8. Limitations and Edge Cases
- length counts UTF-16 code units, so it does not always match the number of user-visible characters.
- Some emojis are made from multiple code points joined together, so even code-point counting can still be misleading for display purposes.
- Different Unicode normalization forms can make visually identical strings compare unequal.
- TextEncoder and TextDecoder are for text encoding, not for arbitrary binary-to-binary conversion.
- encodeURIComponent is for URL components, not for full URLs or file paths in every context.
- Browsers and Node.js both support modern text APIs, but very old environments may require polyfills or alternatives.
If a string looks broken only after transport, storage, or comparison, the problem is often not the string itself but the encoding or normalization step around it.
9. Practical Mini Project
Let’s build a small text inspector that reports the string length, code-point count, normalized form, and UTF-8 byte length. This is useful for debugging why a piece of text behaves unexpectedly.
function inspectText(input) {
const codeUnits = input.length;
const codePoints = [...input].length;
const normalized = input.normalize("NFC");
const bytes = new TextEncoder().encode(input);
return {
codeUnits,
codePoints,
normalized,
utf8Bytes: bytes.length
};
}
const sample = "café 🙂";
console.log(inspectText(sample));This mini project shows the same text from several angles: storage size in code units, human-readable character count, normalized equality, and UTF-8 byte size. It is a practical way to debug encoding-related surprises.
10. Key Points
- JavaScript strings are sequences of UTF-16 code units.
- length does not always equal visible character count.
- TextEncoder and TextDecoder handle real byte conversion.
- Unicode normalization matters when comparing text from different sources.
- URL components should be percent-encoded before use in a query string or path.
11. Practice Exercise
- Create a function named reportStringInfo that accepts a string.
- Return an object with the raw length, code-point count, and UTF-8 byte length.
- Also return a normalized version of the string using NFC.

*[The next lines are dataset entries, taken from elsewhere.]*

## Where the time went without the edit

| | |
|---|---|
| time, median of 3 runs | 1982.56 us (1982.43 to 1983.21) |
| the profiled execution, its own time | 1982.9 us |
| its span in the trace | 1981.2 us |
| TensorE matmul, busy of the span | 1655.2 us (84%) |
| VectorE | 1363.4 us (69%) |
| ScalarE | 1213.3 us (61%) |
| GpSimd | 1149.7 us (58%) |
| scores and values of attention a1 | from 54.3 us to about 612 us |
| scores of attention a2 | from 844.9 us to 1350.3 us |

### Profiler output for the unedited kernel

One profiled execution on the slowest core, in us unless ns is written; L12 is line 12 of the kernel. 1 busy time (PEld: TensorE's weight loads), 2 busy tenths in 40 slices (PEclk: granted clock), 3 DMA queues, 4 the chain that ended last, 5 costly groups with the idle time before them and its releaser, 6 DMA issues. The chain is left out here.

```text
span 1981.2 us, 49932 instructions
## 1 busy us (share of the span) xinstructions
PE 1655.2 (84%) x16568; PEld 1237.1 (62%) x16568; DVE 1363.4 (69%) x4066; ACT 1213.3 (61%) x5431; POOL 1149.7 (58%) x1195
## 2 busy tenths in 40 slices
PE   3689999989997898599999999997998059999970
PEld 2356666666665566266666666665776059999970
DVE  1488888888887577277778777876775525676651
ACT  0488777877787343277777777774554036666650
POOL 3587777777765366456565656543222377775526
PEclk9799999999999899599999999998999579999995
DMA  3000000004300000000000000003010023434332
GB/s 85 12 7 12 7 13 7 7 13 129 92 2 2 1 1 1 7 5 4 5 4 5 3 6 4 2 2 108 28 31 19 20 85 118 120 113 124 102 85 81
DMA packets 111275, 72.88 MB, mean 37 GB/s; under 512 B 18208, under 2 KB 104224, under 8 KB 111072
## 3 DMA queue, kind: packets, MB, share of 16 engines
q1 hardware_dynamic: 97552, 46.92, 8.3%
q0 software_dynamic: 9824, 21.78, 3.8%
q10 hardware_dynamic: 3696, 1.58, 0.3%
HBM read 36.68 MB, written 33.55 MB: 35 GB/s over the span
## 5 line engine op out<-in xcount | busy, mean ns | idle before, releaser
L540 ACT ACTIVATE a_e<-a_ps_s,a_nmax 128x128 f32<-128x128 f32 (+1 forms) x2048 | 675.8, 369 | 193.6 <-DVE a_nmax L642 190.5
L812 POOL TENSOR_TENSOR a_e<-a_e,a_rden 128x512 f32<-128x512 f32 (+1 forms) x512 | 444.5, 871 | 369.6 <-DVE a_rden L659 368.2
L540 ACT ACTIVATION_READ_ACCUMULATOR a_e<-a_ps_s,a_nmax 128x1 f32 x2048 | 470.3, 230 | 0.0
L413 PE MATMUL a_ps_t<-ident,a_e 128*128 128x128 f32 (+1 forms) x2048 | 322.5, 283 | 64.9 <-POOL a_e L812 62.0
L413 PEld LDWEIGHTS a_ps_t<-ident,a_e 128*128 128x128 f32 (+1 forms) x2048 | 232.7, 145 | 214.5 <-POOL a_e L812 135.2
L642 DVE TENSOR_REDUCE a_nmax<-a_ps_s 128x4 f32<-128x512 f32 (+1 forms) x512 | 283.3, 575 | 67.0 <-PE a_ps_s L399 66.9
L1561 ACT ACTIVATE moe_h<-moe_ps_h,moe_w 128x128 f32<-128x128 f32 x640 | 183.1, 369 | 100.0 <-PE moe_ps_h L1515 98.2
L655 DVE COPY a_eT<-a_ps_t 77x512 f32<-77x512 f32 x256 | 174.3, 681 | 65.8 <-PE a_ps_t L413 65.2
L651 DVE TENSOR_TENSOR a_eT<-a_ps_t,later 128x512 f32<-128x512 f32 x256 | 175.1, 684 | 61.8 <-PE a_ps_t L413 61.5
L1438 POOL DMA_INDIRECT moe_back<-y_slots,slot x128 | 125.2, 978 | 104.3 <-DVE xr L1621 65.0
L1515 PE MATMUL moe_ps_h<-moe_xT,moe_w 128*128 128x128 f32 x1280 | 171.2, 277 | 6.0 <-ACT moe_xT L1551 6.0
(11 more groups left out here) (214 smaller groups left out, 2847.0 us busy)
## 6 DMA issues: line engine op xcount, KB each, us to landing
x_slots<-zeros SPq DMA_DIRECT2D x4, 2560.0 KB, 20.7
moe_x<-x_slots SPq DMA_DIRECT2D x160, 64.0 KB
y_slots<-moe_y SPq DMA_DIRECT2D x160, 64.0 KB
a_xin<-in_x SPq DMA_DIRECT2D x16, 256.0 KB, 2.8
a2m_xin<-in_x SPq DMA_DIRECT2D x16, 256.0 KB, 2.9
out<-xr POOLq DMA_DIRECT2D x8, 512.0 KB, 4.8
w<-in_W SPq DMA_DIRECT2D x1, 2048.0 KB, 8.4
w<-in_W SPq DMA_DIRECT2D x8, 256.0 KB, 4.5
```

- Test it with plain ASCII, accented text, and at least one emoji.
Expected output: an object with numeric counts and a normalized string value.
Hint: Use spread syntax for code points and TextEncoder for bytes.
function reportStringInfo(text) {
return {
length: text.length,
codePoints: [...text].length,
utf8Bytes: new TextEncoder().encode(text).length,
normalized: text.normalize("NFC")
};
}
console.log(reportStringInfo("hello"));
console.log(reportStringInfo("café"));
console.log(reportStringInfo("🙂"));12. Final Summary
JavaScript strings are not raw byte arrays. They are UTF-16 code-unit sequences, which is why basic text often behaves as expected while emoji, accents, and multilingual content reveal edge cases. Once you understand that difference, string length, iteration, and comparison all make more sense.
For real-world applications, the main rule is simple: keep text as strings inside JavaScript, and use explicit encoders, decoders, and normalization when text must be counted, compared, sent over the network, or converted into bytes. That habit prevents many of the subtle bugs that show up in production.
If you want to go deeper, the next useful topics are Unicode normalization, URL encoding, and working with binary data using ArrayBuffer and Uint8Array.